Fluorescent proteins are the tiny, glowing workhorses of biomedical imaging.
When researchers want to observe the activity of a gene in a cell, an organ or a whole organism, they can insert a short DNA sequence that codes for fluorescence into the gene. The protein made by that gene then glows under fluorescent light.
“When we want to study a protein and see where it goes over time and space, we can’t usually see it directly,” explained Talley Lambert, manager of the Cell Biology Microscopy Facility at HMS. “One of the main tools we use are these fluorescent proteins that absorb and emit light.”
Since green fluorescent protein (GFP), originally discovered in jellyfish, became the first of these tools adapted for scientific research in the 1990s, earning a Nobel Prize in 2008, dozens upon dozens of fluorescent proteins have flooded the market in a rainbow of colors and a range of other essential properties.
Now researchers designing fluorescence microscopy experiments are spoiled for choice—and the breadth of options creates a conundrum: Which proteins are best suited to their projects?
“It’s an extremely common question,” said Lambert, who is also a research associate in cell biology at HMS. “You want to know which is right before you spend three weeks fusing the protein to your gene of interest.”
The wrong choice can hamper experiments or confound results. However, researchers don’t necessarily have the training to understand all the factors that distinguish one fluorescent protein from another. Compounding the problem, there has been no central repository for those who wanted to look up such details.
That has now changed.
To help researchers at HMS and beyond identify the proteins that will best achieve their goals, Lambert has built the Fluorescent Protein Database, or FPbase.
The searchable, web-based tool aggregates information about fluorescent proteins from multiple sources and delivers them in one place in user-friendly formats.
Using FPbase, researchers can explore—and set constraints for—the spectra that fluorescent proteins absorb and emit as well as their brightness, acid sensitivity, photostability (how long a protein can withstand light exposure), quantum yield (how efficiently it converts absorbed light into emitted light), lifetime in nanoseconds, and more.
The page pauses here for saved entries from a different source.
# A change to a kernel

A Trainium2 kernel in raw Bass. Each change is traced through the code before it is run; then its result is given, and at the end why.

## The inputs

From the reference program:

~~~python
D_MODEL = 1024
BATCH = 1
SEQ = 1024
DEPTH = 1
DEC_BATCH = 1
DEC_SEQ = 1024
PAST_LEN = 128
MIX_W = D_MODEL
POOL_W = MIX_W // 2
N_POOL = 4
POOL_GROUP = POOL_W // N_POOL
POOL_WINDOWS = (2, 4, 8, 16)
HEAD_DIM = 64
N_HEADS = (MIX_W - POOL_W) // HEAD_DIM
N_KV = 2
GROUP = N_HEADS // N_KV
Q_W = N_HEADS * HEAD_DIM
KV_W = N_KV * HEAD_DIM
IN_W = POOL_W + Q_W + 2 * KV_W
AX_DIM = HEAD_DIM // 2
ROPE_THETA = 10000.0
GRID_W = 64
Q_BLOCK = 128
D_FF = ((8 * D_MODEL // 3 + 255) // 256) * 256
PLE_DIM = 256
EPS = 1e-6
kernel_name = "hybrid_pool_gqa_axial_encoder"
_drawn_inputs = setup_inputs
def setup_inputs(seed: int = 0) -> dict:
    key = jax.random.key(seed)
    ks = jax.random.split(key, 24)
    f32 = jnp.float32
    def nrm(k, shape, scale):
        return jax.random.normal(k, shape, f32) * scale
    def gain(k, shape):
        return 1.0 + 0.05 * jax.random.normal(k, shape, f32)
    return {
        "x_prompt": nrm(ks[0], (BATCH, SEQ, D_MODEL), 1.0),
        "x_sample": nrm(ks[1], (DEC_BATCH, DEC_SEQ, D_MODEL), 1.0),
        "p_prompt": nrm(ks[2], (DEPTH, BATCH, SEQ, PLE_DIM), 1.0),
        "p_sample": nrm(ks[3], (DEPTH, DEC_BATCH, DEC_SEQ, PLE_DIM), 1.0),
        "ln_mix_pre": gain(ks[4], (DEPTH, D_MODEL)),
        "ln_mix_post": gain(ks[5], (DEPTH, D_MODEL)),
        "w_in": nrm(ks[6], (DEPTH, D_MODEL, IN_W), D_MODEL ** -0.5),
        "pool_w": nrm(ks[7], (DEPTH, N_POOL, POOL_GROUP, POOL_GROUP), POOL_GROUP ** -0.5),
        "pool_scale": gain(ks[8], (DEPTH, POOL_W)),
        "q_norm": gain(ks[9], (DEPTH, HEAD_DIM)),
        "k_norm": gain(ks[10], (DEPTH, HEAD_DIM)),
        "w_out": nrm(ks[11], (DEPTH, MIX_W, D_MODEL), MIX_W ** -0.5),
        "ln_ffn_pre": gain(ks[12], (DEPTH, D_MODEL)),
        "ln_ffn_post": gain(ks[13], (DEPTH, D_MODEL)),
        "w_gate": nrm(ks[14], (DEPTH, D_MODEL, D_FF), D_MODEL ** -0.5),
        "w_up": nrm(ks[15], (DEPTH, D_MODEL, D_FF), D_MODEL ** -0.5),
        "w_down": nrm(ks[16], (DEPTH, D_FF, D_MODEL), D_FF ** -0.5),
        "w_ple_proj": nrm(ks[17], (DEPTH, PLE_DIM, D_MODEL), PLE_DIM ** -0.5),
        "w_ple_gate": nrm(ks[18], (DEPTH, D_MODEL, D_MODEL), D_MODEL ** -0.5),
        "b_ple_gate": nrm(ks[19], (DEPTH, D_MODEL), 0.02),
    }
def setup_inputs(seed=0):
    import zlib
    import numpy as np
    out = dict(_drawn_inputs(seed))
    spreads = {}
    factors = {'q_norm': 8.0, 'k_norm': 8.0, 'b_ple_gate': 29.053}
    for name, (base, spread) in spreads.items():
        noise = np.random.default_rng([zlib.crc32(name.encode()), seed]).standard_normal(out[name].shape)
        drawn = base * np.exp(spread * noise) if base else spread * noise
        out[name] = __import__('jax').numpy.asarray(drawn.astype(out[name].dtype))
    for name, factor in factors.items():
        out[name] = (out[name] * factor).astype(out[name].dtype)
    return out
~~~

Each data set provides references to original publications about the proteins.
FPbase also includes a feature that allows researchers to enter key attributes of the microscopes in their labs, such as lasers, filter sets, and cameras, to help them determine how well different fluorescent proteins will work with their particular instruments, says Jennifer Waters, lecturer on cell biology and director of microscopy in the Department of Cell Biology at HMS.
In addition to its comprehensiveness and usability, FPbase is the only fluorescent protein database designed to be editable by community members, Wikipedia-style.
“Users can upload information into the database, allowing it to grow and stay current without any one person or group needing to maintain it,” Waters explained.
“If something isn’t satisfying, you can make that part of the website better for you and others,” added Lambert. “You can update and edit if you find mistakes.”
Lambert moderates user-contributed content to ensure that people can add to FPbase without “messing it up,” he says. Users must provide citations, and he can make corrections or fill in missing information.
“I hope people use FPbase not just to consume information but to contribute,” he said. “I want it to take on a life of its own.”
Hiding in plain sight
Beyond its main purpose, FPbase has begun providing a foundation for new knowledge.
A group that makes fluorescent proteins cited FPbase in a recent study. Building on a graph generated by the database, the researchers discovered that two properties of fluorescent proteins—quantum yield and lifetime—are correlated.
“The more data you get, the more patterns you see,” said Lambert. “As FPbase grows, people can potentially generate new observations and intuitions.”